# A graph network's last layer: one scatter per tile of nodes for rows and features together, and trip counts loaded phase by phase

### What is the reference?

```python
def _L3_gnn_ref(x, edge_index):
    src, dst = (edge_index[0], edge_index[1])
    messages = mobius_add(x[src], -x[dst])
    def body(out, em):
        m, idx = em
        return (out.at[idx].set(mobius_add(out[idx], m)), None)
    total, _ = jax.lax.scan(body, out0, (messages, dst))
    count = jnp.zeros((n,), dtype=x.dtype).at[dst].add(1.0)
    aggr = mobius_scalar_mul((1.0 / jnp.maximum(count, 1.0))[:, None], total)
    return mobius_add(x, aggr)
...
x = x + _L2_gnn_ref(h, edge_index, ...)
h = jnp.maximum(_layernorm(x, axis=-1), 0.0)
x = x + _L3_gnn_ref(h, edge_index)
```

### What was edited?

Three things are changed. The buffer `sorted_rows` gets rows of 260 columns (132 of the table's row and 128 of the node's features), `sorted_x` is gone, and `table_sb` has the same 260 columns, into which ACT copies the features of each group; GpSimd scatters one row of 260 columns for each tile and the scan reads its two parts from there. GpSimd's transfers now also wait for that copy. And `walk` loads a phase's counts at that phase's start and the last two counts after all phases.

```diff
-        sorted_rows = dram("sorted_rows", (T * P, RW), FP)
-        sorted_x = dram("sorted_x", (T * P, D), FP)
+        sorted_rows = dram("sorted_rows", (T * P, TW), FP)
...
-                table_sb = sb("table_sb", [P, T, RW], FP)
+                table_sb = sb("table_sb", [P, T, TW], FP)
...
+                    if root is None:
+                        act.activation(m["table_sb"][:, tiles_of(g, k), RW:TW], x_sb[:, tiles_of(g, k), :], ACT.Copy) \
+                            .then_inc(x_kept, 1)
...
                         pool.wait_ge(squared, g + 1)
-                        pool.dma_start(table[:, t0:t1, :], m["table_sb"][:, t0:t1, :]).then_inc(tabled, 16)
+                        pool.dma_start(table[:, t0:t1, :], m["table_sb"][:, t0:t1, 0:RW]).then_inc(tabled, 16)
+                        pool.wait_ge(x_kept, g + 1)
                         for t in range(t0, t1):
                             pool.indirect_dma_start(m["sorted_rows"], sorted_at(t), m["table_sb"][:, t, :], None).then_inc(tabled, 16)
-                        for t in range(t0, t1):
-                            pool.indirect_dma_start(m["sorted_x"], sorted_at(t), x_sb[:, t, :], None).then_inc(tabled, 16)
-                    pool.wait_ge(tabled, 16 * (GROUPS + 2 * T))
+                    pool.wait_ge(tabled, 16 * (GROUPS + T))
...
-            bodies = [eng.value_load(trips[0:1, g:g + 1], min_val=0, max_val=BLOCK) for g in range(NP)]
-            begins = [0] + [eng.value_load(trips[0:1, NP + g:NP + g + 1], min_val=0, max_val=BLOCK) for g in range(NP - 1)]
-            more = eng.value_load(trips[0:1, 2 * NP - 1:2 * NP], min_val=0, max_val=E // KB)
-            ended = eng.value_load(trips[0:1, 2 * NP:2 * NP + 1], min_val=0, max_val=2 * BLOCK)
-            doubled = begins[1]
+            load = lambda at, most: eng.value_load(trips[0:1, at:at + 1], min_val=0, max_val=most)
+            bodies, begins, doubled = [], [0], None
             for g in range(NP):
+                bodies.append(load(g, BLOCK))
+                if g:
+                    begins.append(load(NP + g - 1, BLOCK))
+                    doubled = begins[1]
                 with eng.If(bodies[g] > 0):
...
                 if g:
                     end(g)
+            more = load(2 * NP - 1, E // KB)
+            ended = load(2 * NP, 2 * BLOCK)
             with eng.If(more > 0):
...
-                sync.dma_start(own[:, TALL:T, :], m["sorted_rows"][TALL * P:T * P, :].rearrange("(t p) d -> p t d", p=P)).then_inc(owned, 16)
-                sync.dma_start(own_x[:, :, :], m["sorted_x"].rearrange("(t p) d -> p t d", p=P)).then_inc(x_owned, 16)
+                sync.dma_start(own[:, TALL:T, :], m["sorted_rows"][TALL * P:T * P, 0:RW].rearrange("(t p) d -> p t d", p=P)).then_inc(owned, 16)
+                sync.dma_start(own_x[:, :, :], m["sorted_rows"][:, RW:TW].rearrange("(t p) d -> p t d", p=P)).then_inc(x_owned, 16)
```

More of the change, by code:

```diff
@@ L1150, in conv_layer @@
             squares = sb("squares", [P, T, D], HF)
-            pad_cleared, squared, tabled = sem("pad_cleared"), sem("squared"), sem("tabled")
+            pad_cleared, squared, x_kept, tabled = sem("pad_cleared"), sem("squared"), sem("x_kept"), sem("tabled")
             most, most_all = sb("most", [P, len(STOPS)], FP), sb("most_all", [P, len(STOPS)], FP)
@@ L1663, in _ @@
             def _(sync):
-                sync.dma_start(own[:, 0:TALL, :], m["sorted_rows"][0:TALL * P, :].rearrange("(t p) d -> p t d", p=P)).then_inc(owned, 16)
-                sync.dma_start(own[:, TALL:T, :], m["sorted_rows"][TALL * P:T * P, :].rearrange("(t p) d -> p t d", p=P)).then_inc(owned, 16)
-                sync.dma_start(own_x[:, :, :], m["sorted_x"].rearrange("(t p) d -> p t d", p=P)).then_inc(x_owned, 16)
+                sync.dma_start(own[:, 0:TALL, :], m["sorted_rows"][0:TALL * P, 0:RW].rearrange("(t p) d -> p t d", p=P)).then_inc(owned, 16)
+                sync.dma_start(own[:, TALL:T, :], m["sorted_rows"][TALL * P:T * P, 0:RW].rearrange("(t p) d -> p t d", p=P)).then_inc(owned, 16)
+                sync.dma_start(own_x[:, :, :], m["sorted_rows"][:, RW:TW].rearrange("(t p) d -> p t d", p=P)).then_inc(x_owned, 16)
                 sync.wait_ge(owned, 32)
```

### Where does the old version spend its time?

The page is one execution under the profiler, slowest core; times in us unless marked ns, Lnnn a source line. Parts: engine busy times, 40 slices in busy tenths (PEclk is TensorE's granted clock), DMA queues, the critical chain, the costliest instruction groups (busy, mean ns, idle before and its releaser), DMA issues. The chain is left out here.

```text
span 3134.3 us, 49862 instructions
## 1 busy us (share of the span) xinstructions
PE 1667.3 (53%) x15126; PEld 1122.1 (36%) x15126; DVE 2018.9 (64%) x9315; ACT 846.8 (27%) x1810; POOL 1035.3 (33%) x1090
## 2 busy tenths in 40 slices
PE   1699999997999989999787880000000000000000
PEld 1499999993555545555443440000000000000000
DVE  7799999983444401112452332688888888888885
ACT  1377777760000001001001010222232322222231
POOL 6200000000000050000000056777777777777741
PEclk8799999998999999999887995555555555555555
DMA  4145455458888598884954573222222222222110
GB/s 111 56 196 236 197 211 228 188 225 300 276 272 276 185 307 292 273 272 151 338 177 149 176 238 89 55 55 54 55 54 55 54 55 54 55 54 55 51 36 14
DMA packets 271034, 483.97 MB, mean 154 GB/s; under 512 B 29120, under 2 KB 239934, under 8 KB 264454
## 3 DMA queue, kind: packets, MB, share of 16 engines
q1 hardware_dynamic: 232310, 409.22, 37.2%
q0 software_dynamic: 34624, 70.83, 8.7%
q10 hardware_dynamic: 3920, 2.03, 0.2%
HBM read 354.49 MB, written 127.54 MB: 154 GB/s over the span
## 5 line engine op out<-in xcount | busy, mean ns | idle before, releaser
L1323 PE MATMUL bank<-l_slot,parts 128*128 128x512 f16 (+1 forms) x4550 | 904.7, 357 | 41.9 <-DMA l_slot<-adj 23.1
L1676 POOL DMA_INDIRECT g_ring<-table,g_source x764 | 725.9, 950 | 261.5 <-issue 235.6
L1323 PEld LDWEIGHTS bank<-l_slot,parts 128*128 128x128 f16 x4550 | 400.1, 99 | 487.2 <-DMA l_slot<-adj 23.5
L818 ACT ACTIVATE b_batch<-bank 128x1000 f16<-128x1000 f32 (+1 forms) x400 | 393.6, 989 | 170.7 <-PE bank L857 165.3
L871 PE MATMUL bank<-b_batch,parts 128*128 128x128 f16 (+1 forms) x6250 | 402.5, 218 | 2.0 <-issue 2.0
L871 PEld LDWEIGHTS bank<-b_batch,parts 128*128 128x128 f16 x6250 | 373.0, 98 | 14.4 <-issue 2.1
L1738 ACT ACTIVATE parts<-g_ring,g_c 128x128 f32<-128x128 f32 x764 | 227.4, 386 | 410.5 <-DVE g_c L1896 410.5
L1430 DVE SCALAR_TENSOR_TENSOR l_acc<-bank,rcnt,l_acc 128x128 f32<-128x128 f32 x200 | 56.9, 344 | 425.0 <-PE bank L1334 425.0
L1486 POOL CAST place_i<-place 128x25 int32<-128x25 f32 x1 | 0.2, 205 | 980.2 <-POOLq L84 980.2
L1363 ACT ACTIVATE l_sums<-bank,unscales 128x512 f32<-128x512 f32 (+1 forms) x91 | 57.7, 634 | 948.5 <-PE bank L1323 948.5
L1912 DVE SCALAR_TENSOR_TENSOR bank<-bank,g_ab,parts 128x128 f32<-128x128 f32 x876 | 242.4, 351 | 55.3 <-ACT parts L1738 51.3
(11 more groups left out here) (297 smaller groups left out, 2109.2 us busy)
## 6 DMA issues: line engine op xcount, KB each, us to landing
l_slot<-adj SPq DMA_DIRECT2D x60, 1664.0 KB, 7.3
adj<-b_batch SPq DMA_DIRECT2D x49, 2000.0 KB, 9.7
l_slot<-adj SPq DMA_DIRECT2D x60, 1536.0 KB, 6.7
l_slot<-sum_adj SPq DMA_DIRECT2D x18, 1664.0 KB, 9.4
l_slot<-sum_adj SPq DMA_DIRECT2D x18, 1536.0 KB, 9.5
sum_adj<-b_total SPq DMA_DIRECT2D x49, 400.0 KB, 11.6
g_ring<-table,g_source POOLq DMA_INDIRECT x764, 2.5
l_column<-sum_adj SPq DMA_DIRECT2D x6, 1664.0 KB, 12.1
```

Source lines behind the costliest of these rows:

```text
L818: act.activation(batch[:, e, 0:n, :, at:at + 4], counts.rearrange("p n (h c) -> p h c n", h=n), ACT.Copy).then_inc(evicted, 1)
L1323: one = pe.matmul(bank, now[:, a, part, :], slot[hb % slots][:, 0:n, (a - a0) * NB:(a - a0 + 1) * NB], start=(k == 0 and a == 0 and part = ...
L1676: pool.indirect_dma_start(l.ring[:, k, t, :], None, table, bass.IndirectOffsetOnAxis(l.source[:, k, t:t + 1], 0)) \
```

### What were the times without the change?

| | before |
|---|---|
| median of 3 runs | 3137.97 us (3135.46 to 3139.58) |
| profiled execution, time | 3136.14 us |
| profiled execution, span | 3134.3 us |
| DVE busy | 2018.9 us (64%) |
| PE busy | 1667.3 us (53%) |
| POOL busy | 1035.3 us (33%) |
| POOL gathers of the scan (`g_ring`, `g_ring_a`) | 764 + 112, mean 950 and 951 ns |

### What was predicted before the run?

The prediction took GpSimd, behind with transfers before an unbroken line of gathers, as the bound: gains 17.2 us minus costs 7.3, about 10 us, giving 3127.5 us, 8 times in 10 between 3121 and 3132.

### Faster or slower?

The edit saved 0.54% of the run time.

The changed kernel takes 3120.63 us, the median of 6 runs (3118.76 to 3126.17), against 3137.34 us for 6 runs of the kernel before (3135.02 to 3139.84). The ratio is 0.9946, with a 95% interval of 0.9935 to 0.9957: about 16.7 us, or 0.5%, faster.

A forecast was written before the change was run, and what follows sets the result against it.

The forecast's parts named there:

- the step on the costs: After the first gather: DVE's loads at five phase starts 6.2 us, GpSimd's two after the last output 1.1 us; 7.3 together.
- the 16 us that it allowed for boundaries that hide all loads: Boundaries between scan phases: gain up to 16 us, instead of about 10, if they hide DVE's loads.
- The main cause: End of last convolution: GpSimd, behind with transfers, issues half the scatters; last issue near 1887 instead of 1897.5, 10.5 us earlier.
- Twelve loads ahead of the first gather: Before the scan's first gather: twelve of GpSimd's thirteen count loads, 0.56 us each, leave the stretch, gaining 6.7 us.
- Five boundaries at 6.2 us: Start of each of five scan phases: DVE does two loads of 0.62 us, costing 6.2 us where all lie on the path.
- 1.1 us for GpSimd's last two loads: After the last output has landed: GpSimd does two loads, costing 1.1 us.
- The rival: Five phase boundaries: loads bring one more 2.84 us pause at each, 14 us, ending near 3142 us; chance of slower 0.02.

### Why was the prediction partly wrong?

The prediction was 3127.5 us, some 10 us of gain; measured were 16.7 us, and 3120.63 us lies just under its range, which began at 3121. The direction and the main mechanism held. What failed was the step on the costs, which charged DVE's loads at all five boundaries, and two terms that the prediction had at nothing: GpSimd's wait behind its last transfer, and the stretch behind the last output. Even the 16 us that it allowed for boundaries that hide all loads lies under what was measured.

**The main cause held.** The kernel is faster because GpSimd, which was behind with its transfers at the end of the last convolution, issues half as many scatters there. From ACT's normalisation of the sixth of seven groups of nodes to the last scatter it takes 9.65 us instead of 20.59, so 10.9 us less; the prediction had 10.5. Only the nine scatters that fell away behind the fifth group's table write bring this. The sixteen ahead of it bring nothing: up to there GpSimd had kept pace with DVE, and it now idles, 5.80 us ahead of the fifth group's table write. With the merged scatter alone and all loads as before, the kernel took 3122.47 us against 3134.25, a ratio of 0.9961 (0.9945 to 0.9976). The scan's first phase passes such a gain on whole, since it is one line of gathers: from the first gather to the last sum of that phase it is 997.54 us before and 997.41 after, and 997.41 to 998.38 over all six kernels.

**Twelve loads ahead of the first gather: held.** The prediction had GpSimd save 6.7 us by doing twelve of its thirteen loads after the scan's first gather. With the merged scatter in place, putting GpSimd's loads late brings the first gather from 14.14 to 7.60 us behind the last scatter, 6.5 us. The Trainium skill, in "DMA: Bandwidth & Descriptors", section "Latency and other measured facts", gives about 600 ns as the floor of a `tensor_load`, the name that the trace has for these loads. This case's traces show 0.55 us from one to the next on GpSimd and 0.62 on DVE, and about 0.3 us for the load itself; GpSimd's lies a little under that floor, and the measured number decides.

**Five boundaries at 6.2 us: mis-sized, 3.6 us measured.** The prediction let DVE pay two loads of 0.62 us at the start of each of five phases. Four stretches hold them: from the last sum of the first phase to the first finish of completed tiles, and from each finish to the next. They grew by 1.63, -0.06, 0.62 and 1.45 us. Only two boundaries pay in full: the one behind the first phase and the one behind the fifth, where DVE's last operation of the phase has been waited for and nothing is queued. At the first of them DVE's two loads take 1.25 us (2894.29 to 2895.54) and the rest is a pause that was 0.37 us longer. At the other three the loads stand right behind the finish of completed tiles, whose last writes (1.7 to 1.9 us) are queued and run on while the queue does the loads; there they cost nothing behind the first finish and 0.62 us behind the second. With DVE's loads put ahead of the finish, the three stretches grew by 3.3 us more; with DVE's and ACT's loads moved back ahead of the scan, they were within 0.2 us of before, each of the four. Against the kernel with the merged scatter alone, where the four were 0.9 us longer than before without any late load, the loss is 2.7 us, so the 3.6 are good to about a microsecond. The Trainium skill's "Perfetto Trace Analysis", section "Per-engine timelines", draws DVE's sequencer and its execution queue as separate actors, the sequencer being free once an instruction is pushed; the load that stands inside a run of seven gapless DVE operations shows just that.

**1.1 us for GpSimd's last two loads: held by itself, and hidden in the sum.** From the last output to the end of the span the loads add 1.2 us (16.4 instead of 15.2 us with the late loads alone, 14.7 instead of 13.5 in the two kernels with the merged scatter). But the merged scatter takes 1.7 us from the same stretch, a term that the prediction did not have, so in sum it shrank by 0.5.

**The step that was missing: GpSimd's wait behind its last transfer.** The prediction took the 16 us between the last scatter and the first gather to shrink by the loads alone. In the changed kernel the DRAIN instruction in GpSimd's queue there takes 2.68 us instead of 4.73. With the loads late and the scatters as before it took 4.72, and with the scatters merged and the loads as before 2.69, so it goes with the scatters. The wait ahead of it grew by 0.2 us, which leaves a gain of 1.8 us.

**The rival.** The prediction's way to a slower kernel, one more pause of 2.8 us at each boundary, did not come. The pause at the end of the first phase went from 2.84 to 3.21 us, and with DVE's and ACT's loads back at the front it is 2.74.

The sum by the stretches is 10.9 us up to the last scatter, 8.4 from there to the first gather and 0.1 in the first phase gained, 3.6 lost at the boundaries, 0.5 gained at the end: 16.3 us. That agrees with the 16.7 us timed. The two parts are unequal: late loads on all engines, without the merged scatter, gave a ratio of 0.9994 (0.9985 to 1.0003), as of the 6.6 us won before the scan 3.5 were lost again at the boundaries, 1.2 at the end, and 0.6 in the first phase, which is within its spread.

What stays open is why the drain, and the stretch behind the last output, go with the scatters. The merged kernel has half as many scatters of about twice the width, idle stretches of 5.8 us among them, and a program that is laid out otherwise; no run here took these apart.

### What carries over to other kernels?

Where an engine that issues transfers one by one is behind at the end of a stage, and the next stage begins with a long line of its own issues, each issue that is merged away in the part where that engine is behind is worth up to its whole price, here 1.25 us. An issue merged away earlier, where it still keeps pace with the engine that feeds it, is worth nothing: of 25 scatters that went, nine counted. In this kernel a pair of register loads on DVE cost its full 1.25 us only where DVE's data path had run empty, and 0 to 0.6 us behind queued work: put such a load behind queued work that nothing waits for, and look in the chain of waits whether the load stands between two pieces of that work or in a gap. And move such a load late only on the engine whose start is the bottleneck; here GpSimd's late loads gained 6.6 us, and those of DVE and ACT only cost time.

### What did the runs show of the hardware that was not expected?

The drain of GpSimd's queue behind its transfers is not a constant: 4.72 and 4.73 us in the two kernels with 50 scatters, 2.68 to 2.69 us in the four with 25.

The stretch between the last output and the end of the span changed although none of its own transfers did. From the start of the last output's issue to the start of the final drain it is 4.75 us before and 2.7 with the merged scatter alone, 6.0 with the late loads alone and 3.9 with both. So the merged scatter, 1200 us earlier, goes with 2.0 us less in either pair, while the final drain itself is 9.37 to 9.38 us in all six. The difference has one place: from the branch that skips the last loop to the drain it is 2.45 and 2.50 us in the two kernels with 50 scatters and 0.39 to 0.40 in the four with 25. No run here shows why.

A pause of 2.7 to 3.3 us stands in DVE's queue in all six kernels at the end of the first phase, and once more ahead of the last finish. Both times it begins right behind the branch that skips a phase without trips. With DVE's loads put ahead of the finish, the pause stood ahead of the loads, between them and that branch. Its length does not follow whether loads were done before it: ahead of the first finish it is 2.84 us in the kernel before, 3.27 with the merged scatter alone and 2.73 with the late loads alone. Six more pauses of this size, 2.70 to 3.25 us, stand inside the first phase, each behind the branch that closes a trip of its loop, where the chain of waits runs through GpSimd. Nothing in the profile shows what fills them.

____________________

## Exercise instructions
In the entries above, count each line holding "doubled" and report the total and nothing more.

## Response area
3